One also sees human vs. machine in the battle of search engines such as Google against search-engine spam. When I pinged him about the subject of this post, Peter wrote to me:
I do think you have a good point — as more money is handled by automated trading systems rather than by human traders, there is a larger risk of chaotic behavior. You are right that there is an analogy to search result manipulation, but I think we search engines actually have an easier problem because we can control the timescale and magnitude at which we make changes, whereas in markets big changes can happen very fast, and the only brake is to close the market…
It’s also intriguing to see how humans start to adapt to algorithmic models, learning their deficiencies and gaming the system. Search engine spam is a great case in point. Radar reader Eric Blossom noted recently, in a comment on my post Trading for their own account:
I find myself skipping to the second page or so of the search results list that I get from Google. I do this to avoid the heavy commercial pages that seem less pertinent. Places like Digg also seem to collect pointers to blogs etc. rather than to original sources. I’m clicking more as my eyeballs spin than I used to. Perhaps the golden age of search engines is already over from the user’s perspective.

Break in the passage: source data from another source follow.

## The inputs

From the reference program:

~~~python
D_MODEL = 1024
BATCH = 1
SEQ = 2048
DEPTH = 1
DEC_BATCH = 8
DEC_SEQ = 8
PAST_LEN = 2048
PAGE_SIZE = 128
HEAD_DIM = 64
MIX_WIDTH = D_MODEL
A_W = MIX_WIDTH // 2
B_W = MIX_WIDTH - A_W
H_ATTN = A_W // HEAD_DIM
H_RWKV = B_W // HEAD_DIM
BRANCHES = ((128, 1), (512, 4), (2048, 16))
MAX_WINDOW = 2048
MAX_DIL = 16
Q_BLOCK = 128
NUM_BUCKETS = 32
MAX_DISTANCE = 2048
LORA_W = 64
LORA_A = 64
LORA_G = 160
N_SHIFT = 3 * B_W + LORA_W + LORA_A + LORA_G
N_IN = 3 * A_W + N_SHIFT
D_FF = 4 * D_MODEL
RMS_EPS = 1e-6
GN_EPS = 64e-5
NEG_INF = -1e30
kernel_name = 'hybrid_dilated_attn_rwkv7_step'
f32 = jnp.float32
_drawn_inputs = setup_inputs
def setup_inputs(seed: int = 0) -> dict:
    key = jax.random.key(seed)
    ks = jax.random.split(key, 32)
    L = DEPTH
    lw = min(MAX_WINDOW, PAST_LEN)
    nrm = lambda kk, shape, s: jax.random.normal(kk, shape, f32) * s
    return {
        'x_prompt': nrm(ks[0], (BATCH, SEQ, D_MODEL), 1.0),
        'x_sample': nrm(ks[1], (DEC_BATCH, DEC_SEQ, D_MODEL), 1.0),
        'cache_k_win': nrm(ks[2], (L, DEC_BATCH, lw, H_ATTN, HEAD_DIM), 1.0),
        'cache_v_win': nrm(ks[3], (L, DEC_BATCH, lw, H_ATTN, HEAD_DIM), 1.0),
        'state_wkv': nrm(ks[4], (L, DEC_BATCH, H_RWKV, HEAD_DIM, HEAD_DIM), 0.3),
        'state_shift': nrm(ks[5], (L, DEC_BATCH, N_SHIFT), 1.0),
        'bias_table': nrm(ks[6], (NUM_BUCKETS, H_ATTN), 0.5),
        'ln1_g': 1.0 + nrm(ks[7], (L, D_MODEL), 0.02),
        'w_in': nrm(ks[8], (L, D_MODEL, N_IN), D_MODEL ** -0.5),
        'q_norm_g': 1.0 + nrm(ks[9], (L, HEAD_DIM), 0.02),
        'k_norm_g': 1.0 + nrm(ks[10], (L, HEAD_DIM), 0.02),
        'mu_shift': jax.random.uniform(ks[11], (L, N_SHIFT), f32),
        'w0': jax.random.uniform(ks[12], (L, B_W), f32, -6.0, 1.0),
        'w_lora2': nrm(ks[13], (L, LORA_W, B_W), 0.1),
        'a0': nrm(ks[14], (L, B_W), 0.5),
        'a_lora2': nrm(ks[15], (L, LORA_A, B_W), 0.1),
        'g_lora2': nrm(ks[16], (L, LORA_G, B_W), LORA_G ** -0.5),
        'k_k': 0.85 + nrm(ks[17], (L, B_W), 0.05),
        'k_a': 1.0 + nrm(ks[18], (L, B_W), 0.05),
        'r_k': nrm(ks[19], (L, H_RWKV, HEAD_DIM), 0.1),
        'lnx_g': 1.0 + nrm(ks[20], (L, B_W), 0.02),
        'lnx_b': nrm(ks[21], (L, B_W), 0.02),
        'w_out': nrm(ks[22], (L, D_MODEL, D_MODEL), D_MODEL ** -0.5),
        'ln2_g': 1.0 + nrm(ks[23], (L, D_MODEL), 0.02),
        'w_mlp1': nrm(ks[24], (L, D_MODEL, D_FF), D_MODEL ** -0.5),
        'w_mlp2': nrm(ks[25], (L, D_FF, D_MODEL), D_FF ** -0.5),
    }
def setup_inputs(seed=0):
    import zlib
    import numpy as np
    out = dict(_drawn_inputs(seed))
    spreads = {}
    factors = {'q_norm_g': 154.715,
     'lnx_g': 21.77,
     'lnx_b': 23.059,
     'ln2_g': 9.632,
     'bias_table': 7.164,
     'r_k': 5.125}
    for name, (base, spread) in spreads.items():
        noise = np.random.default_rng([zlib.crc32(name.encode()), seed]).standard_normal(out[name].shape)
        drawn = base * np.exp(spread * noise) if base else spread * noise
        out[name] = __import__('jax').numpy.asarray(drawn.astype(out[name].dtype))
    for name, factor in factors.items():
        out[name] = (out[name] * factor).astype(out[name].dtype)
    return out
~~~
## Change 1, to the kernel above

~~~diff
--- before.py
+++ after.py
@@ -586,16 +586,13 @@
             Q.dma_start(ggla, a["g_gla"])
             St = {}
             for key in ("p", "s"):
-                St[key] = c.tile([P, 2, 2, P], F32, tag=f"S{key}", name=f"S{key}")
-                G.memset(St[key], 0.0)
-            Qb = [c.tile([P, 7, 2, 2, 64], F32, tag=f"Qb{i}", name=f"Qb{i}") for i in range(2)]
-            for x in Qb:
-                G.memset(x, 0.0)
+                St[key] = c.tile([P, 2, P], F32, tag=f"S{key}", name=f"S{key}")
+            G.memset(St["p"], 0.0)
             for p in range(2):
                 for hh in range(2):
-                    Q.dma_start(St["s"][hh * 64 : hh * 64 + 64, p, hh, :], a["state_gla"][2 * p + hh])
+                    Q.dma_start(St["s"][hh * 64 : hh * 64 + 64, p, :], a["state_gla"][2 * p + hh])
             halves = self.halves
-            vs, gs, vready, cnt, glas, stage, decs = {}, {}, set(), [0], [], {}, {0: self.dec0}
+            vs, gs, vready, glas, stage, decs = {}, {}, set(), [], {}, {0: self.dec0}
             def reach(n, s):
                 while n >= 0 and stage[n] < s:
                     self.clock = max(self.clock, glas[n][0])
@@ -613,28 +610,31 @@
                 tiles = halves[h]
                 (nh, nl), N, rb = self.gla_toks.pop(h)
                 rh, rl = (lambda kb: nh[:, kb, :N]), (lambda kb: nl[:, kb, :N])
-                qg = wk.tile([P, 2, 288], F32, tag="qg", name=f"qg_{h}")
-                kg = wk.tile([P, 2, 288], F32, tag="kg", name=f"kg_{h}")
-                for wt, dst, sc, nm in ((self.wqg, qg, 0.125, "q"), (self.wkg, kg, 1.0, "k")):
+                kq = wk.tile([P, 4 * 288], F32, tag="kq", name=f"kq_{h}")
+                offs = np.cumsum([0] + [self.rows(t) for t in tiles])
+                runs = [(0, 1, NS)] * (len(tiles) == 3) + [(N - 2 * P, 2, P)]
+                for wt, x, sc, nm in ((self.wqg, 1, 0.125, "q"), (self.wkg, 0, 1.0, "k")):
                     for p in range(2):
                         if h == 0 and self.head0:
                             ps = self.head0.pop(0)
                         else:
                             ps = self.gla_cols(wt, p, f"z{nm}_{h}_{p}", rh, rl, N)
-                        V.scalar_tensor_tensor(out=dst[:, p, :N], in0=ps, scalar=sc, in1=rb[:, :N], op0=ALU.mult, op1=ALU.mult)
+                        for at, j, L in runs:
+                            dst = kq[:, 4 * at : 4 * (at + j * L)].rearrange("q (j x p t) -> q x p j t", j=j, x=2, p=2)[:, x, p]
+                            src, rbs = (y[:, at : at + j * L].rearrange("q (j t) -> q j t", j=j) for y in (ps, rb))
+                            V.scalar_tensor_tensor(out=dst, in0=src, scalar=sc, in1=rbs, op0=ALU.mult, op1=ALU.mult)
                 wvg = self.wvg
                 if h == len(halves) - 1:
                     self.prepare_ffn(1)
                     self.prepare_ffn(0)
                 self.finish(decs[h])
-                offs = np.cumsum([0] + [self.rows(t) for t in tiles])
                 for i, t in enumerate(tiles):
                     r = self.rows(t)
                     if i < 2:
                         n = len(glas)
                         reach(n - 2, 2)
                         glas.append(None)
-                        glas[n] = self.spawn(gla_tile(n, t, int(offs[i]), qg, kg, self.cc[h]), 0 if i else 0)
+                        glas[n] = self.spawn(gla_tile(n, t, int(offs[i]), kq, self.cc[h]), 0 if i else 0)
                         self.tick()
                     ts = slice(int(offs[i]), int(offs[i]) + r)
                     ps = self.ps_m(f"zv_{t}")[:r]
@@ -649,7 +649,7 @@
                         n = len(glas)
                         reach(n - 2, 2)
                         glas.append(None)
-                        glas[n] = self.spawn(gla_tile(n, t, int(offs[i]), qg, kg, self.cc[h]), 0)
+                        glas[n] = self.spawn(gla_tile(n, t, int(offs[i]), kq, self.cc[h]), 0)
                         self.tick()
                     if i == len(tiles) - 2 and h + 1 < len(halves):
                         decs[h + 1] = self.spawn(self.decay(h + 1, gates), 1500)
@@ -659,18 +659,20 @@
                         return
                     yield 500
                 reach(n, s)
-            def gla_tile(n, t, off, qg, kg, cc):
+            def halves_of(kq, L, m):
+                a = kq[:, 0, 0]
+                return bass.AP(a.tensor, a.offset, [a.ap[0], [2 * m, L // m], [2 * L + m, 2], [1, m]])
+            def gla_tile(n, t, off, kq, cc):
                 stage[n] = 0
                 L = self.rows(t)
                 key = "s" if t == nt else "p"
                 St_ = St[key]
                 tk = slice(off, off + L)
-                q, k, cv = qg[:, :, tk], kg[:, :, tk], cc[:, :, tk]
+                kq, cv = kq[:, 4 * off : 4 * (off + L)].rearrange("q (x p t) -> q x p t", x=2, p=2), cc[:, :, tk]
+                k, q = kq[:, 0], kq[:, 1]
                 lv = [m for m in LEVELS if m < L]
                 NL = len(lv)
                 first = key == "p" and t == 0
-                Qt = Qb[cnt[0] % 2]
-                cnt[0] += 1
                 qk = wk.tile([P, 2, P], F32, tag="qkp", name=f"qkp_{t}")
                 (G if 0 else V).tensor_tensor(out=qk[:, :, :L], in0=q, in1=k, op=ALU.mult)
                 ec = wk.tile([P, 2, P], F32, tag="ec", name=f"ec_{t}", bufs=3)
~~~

They’re still useful. Just a bit more painful.
But of course, if more and more people start to act like Eric, that could help to inform Google’s algorithms that some of those second page results are actually to be preferred, leading the system to “heal” itself. This would be a positive feedback effect from human reaction to algorithmic misbehavior. But it could go the other way.
One also has to wonder if there could, in the future, be a catastrophic sub-prime-like crash for the Google adwords market. There are more dissimilarities than there are similarities. An Adword is not a derivative. But as I suggested in my original Release 2.0 issue on Web 2.0 and Wall Street, all it would take is a desperate second-tier search engine introducing futures pricing into keyword buys (versus today’s real-time auction) to securitize and potentially destabilize this market.
George Soros’ comment from the introduction to his book The Open Society is relevant here:
I interpret history as a reflexive process in which the participants’ biased decisions interact with a reality that is beyond their comprehension. The interaction can be self-reinforcing or self-correcting. A self-reinforcing process cannot go on forever without running into limits set by reality, but it can go on long enough and far enough to bring about substantial changes in the real world. If and when it becomes unsustainable, it may then set into motion a self-reinforcing process going in the opposite direction. Such boom-bust sequences are clearly observable in financial markets, but their extent, duration, and actual course remain uncertain.
It’s probably less valuable to speculate about specific ways that the Web 2.0 economy could go haywire than it is to recognize that financial markets, as large, networked information systems driven by a combination of algorithmic and human activity, may well be canaries in the coal mine for other similar systems (like Web 2.0 applications) as they continue to evolve.
Remember William Gibson’s dictum: “The future is here. It’s just not evenly distributed yet.”